8. Tía Shoko
Yoshio estaba acostado en la gran cama de su madre
Aquel pequeño ya había parado de llorar y ahora entre sus manitas traía las gafas de sol de Gojo Satoru... su padre
Las cuales no logro regresar después de todo el caos que provoco en aquella Pagoda
Aquel pequeño jugaba un poco con aquel accesorio, seguía sintiéndose triste por lo que había ocurrido aquella tarde donde se había divertido demasiado con aquel extraño que resultó ser su padre
Eso lo confundía un poco... Los adultos siempre complicaban las cosas
¿Por qué su mamá nunca le dijo nada? ¿Acaso él tenía la culpa de que sus padres se hubieran separado desde un inicio? ¿Acaso hay una forma de arreglar esto y juntarlos de nuevo?

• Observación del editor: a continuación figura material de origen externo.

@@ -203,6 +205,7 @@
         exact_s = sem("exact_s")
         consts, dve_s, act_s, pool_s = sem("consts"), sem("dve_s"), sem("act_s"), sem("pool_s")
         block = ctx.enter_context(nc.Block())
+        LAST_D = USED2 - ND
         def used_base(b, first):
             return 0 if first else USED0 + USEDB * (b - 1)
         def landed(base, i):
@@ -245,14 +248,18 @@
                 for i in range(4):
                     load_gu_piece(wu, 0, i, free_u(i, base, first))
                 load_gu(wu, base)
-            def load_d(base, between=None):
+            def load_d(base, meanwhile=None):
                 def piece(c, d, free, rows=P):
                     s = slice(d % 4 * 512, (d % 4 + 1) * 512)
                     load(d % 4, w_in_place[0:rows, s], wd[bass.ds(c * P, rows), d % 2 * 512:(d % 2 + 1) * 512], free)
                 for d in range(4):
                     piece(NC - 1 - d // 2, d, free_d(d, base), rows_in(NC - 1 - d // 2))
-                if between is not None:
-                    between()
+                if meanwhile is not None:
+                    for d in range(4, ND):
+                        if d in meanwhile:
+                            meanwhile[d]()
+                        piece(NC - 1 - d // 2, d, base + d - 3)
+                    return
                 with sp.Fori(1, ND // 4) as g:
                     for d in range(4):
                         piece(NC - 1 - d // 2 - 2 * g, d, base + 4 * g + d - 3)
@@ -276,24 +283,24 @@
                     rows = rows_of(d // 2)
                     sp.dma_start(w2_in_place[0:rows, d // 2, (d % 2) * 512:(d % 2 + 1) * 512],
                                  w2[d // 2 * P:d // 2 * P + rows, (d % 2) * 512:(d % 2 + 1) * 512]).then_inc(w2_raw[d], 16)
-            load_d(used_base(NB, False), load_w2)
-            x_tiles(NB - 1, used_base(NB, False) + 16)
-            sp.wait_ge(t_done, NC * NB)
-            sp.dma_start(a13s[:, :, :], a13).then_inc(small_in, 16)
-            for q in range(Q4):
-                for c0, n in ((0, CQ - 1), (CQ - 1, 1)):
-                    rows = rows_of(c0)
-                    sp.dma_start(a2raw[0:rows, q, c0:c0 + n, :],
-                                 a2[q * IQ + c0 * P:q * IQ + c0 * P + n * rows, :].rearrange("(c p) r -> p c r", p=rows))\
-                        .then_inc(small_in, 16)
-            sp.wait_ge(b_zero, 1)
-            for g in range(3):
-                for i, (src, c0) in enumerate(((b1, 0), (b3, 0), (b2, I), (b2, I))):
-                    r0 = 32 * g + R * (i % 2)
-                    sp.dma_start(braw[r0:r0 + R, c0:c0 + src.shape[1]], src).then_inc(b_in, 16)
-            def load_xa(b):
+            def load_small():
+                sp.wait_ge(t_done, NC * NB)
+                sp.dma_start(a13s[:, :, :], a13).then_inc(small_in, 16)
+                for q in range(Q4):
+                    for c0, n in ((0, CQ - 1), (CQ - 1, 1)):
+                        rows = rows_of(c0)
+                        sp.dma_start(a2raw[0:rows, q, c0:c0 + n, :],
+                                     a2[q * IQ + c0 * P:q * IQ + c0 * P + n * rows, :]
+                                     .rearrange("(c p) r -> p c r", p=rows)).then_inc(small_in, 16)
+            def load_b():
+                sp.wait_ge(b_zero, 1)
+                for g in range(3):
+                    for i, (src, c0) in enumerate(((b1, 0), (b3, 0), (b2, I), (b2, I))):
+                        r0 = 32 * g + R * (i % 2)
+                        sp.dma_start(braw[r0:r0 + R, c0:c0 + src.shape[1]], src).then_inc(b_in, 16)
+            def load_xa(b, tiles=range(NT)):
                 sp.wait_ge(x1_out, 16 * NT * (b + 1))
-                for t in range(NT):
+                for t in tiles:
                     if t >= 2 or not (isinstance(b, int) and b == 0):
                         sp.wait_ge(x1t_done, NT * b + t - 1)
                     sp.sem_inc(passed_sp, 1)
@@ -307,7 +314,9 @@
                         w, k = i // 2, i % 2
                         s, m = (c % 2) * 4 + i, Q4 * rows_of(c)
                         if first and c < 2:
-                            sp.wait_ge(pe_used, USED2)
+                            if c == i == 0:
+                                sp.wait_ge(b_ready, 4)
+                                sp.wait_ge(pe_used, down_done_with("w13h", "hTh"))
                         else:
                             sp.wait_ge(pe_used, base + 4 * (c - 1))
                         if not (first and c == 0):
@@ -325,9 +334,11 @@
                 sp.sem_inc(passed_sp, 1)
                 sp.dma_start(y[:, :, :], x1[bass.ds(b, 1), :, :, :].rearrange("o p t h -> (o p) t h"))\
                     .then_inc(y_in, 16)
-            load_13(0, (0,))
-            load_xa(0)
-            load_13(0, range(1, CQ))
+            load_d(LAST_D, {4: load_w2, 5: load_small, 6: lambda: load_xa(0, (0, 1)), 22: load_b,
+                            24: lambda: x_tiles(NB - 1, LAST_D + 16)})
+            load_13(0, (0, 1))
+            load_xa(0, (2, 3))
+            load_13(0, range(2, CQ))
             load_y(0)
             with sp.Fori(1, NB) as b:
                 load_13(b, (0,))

Aquel pequeño seguía confundido, pero en su mente ya tenía algunas ideas para solucionar aquello
Y así siguió usando aquellas gafas y recordando lo mucho que se divirtió aquel día con "su padre"
Hasta que sintió como alguien abría la puerta de aquella habitación y de nuevo se hacia el dormido
Escondió rápidamente aquellas gafas debajo de la almohada y cerró sus ojitos e hizo como si respiraba para que no le creyeran muerto
Utahime entró una vez más para ver cómo seguía su hijo
La pobre ya traía hinchados los ojos de tanto llorar, pero tenía que ser fuerte por su pequeño
Tampoco sabía cómo hablaría con Yoshio sobre todo lo sucedido aquel día
Realmente no estaba lista para eso... se sentía como aquella vez que se enteró que estaba embarazada
¿Qué debería hacer?
Era la pregunta que rondaba su cabeza al ver dormido a su pequeño
Se sentó en el borde de la cama, le acaricio el cabello y le dio un beso en la frente... aquello hizo que Yoshio sonreirá con los ojos cerrados
Aquel niño siempre se movía demasiado incluso "dormido"
Así que Utahime volvió a cobijarlo y decidió dejarlo dormir en aquella cama
Utahime tomo su celular y salió de ahí sin cerrar por completo la puerta detrás de ella
Se fue a la sala y le marco a la única persona que siempre la apoyo desde el comienzo
—¿Senpai?— decía la voz de una mujer a través de la bocina
A Utahime se le volvió a quebrar la voz...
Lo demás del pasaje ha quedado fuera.